2. How do you simplify surds?
To simplify a surd, factor the number inside the root and take out any perfect squares (or perfect powers).
- Step 1: Write the number as a product of factors.
- Step 2: Identify perfect squares.
- Step 3: Take the square root of the perfect square factor.
√72 = √(36 × 2) = 6√2.
This process is called simplifying radicals or simplifying surds.
3. What are the basic rules of surds?
The basic rules of surds follow the laws of indices and roots.
- √a × √b = √(ab)
- √a / √b = √(a/b) (where b ≠ 0)
- (√a)² = a
- Like surds can be added or subtracted: 3√2 + 5√2 = 8√2
4. How do you add and subtract surds?
You can only add or subtract like surds, which have the same number inside the radical.
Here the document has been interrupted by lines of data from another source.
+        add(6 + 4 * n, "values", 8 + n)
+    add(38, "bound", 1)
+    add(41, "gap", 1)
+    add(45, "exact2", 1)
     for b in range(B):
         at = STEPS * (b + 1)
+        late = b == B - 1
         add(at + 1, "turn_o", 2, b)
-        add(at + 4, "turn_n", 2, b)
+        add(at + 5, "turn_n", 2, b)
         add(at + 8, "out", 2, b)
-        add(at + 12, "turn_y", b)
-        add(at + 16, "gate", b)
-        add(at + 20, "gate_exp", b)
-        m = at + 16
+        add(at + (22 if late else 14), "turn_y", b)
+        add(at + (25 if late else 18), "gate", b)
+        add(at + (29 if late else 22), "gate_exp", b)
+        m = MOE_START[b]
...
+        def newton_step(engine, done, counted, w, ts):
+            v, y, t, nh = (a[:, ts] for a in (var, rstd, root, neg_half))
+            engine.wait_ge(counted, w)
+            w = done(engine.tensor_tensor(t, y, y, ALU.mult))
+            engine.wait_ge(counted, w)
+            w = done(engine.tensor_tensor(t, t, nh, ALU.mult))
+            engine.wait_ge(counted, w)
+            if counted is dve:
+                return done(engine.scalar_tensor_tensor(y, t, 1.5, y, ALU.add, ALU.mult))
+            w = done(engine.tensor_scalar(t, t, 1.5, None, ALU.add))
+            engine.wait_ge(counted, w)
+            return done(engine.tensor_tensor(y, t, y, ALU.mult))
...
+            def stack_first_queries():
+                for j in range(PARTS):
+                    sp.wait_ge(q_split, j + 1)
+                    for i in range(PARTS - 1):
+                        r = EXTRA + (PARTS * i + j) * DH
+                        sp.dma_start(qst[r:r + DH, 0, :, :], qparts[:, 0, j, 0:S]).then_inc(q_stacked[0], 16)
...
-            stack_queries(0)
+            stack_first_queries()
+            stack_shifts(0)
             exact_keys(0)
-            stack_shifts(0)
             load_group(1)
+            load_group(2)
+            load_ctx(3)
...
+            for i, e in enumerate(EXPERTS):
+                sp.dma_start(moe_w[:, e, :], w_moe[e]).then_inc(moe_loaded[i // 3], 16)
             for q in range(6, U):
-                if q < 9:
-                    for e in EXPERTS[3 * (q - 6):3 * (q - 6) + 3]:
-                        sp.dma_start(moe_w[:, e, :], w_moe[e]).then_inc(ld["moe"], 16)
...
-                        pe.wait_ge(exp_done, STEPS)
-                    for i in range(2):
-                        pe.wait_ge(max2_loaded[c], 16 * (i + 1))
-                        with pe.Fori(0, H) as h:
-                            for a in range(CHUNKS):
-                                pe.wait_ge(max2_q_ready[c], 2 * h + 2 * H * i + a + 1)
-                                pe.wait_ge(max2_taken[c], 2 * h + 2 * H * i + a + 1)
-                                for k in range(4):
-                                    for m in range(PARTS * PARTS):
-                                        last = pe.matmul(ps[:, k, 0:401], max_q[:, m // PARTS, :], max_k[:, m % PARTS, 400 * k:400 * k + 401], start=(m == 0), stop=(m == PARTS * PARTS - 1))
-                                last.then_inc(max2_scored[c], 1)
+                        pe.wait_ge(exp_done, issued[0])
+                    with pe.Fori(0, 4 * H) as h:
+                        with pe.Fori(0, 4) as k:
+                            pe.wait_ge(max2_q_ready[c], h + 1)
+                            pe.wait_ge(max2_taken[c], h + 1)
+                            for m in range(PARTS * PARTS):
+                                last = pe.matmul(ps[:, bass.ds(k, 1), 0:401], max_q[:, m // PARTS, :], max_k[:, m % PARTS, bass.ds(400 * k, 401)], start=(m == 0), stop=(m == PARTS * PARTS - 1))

Combine the coefficients just like algebraic terms.
- Example: 4√3 + 2√3 = 6√3
- Example: 7√5 − 3√5 = 4√5
- You cannot combine unlike surds, such as √2 + √3.
5. How do you multiply surds?
To multiply surds, multiply the numbers outside the root and the numbers inside the root separately.
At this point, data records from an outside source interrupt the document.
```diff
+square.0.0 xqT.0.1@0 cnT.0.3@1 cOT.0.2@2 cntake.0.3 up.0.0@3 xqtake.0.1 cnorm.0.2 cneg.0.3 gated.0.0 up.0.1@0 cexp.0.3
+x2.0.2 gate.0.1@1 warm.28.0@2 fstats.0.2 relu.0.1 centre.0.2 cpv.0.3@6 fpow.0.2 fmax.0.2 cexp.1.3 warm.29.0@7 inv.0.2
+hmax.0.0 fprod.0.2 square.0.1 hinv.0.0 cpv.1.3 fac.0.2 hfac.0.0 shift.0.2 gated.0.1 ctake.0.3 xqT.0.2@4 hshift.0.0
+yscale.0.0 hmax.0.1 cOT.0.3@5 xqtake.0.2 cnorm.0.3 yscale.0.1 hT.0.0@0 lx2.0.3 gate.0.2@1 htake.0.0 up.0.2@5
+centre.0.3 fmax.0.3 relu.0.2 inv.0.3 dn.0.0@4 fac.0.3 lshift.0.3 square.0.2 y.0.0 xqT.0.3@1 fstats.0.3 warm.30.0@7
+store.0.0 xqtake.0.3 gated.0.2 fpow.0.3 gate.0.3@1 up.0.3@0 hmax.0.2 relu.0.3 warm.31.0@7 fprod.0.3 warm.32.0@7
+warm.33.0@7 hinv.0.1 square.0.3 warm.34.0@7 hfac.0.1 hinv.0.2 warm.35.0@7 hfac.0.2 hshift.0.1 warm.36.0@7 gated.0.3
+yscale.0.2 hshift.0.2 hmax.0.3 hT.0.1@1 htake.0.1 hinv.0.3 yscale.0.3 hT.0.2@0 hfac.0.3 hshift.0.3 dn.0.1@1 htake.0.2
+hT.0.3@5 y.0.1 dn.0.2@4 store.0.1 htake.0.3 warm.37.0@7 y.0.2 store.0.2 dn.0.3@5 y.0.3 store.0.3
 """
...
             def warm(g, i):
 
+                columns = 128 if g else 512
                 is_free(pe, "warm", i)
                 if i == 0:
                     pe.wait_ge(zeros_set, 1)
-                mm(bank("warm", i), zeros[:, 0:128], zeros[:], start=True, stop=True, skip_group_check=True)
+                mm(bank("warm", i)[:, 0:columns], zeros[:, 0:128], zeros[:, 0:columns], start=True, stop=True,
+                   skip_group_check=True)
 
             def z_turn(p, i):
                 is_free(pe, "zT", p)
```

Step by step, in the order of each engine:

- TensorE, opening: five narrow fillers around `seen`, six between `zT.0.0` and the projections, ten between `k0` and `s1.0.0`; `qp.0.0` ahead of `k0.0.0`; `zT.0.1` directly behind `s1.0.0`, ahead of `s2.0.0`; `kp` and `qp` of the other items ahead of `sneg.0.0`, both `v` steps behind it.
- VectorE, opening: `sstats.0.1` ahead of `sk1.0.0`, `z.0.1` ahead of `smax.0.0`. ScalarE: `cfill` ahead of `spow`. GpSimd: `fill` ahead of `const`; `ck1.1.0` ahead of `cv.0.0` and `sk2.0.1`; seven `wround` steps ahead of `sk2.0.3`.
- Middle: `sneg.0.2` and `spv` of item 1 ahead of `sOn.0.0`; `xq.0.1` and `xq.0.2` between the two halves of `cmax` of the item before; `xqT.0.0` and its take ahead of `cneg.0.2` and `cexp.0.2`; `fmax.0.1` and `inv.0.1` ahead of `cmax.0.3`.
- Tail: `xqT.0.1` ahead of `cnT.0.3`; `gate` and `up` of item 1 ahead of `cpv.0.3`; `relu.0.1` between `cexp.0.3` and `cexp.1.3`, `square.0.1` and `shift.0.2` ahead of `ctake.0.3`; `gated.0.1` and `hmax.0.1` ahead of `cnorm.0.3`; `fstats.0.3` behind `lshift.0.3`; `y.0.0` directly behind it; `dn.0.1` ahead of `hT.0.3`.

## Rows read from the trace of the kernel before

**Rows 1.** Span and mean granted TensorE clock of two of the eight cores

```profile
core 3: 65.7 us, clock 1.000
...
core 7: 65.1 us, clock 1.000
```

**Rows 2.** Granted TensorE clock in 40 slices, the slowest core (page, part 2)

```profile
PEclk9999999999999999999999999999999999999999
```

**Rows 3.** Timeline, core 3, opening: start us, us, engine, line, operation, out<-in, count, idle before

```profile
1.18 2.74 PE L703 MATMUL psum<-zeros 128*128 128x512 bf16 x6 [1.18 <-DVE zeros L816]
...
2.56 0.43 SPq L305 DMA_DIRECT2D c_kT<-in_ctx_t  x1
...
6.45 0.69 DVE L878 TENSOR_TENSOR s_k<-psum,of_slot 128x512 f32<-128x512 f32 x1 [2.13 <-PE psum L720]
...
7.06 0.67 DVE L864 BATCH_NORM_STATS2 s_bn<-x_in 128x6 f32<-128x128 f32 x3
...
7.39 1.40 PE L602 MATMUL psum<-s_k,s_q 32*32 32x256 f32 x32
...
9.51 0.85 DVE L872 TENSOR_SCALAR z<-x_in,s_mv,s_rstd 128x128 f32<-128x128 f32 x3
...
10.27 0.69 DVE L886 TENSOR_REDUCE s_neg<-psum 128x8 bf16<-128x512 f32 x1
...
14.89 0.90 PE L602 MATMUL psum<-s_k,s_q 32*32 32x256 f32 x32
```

- Formula: (a√b)(c√d) = ac√(bd)
- Example: (2√3)(4√5) = 8√15
- Example: √2 × √8 = √16 = 4
6. How do you rationalise the denominator of a surd?
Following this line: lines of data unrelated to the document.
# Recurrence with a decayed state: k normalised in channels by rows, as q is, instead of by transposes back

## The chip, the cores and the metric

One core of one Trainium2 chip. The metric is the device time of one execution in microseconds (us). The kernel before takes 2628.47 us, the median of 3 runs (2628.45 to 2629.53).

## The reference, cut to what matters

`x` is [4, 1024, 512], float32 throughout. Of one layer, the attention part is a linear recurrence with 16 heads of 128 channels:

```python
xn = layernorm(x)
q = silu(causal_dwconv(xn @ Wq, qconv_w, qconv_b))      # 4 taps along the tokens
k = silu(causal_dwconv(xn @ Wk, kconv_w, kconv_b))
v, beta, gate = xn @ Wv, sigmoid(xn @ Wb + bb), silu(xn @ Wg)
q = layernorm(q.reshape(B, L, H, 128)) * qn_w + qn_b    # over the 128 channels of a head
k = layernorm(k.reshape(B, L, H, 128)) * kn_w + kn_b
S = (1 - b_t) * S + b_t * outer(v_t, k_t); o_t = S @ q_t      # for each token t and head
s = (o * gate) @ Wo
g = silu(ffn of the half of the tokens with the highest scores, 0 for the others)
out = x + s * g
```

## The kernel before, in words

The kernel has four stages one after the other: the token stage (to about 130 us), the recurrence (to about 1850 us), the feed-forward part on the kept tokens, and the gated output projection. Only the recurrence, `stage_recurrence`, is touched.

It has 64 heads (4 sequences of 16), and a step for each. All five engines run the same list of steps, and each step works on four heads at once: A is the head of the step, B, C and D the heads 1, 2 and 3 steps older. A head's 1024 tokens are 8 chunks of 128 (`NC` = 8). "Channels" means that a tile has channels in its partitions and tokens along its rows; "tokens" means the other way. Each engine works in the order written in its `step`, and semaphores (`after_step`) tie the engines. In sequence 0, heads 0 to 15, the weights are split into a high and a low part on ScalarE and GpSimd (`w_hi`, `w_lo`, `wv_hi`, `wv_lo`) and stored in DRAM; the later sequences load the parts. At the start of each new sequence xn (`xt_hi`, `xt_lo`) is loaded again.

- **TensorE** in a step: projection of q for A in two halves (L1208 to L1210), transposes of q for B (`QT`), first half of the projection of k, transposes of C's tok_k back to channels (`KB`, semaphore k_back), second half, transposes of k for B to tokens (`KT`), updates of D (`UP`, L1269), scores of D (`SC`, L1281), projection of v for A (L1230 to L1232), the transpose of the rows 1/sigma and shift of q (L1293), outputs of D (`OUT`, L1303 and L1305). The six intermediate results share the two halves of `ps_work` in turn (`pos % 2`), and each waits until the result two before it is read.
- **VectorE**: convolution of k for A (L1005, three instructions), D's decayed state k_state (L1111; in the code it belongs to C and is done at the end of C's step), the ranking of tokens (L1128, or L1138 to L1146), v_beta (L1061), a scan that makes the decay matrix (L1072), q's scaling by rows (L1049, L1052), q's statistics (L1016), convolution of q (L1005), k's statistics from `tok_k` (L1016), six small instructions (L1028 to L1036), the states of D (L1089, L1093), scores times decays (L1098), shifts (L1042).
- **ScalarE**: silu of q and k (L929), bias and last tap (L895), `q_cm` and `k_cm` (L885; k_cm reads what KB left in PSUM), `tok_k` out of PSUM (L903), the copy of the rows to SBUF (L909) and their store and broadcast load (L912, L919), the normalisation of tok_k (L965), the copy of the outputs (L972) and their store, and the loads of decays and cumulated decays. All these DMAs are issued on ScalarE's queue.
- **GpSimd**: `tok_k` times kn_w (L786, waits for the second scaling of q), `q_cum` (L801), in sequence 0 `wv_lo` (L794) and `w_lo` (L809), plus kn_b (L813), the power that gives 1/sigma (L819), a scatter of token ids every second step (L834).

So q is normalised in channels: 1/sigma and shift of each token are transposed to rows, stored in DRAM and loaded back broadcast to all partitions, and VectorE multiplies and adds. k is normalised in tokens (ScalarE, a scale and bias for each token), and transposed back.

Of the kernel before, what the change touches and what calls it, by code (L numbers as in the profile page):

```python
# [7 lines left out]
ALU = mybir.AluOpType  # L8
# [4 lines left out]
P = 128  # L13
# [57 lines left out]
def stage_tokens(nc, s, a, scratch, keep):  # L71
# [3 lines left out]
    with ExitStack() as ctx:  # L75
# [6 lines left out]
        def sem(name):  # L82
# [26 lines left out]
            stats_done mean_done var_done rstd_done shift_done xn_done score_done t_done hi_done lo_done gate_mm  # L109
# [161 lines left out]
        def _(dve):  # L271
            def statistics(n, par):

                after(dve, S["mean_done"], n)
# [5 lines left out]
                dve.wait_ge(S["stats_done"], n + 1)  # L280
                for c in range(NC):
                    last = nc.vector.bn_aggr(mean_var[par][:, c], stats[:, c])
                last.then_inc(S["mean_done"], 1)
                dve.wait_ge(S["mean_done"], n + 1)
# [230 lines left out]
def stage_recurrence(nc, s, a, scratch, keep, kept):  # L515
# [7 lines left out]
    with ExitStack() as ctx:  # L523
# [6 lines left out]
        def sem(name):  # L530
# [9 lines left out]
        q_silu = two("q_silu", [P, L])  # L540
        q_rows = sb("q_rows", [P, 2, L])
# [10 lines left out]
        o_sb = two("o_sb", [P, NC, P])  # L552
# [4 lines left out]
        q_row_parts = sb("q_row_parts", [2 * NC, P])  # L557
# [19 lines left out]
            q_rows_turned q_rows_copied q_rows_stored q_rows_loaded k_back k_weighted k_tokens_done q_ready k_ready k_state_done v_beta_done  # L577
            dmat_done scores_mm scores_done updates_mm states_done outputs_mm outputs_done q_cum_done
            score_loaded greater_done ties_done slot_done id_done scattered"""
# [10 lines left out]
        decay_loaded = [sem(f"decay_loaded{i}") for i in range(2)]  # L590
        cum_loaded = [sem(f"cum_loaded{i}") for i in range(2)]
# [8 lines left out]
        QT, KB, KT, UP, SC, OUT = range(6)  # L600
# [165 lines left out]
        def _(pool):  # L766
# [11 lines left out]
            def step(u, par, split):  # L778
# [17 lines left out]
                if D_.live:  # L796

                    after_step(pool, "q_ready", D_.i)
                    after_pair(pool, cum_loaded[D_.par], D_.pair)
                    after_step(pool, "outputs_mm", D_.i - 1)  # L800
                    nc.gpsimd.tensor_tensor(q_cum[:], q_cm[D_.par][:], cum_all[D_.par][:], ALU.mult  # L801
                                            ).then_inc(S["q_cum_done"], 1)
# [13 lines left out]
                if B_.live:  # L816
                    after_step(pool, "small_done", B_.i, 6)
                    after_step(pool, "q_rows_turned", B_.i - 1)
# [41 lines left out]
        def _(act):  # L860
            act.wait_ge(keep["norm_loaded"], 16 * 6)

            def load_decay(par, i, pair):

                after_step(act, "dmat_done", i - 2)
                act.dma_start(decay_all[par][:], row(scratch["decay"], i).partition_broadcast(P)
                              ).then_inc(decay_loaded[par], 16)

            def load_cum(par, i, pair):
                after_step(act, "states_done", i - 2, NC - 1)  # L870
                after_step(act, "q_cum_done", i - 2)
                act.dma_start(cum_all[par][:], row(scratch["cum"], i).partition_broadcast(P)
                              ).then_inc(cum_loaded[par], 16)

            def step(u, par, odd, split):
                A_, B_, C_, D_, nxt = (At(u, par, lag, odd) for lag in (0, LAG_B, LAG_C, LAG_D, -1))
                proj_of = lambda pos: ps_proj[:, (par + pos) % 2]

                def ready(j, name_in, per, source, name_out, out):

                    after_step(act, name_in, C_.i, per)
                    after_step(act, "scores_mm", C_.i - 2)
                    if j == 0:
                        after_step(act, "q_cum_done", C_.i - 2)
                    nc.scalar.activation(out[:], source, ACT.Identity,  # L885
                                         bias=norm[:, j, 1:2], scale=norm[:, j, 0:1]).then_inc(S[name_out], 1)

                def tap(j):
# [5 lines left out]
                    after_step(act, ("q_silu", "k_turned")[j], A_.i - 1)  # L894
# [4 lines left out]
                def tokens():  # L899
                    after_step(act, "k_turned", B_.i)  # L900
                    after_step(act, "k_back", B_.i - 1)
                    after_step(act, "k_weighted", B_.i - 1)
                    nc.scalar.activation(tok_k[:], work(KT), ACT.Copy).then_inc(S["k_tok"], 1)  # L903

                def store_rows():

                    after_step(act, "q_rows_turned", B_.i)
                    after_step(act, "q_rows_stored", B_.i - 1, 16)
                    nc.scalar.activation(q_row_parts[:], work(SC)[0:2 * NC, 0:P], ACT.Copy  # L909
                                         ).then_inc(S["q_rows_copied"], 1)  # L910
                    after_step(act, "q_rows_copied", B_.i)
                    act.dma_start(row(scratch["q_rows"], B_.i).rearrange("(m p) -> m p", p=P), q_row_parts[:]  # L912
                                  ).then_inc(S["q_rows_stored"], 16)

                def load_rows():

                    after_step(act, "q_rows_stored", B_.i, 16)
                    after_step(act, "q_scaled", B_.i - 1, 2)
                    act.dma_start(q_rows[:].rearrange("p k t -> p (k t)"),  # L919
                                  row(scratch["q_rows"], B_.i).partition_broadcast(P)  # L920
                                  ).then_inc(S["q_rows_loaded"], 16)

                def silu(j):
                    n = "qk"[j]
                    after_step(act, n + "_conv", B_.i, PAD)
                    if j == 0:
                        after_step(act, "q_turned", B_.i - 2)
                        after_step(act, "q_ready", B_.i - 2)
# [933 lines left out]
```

To rationalise the denominator, remove the surd from the denominator by multiplying by a suitable form of 1.
- Example: 1/√3
- Multiply top and bottom by √3.
- = √3 / 3
1/(2 + √3) × (2 − √3)/(2 − √3).
This method ensures the denominator becomes rational.
7. What is the difference between a surd and a rational number?
A surd is an irrational root that cannot be expressed as a simple fraction, while a rational number can be written as a fraction of integers.
- Example of a surd: √2
- Example of a rational number: 1/2, 0.75, 4
- Surds produce non-terminating, non-repeating decimals.
8. What are like and unlike surds?
Like surds have the same radical part, while unlike surds have different numbers inside the root.
- Like surds: 3√7 and 5√7
- Unlike surds: √2 and √3
- Only like surds can be added or subtracted directly.
9. Can you give an example of solving an equation with surds?
An equation with surds can be solved by isolating the root and squaring both sides carefully.
- Example: √x = 5
- Square both sides: x = 25
√(x + 1) = 3
Square both sides:
x + 1 = 9
x = 8.
Always check your solution in the original equation.
10. Why do we use surds instead of decimals?
We use surds to keep exact values instead of rounded decimal approximations.
- Example: √2 ≈ 1.414 (rounded), but √2 is exact.
- In geometry, the diagonal of a unit square is √2, which is more accurate than a rounded decimal.
- Surds prevent rounding errors in algebraic calculations.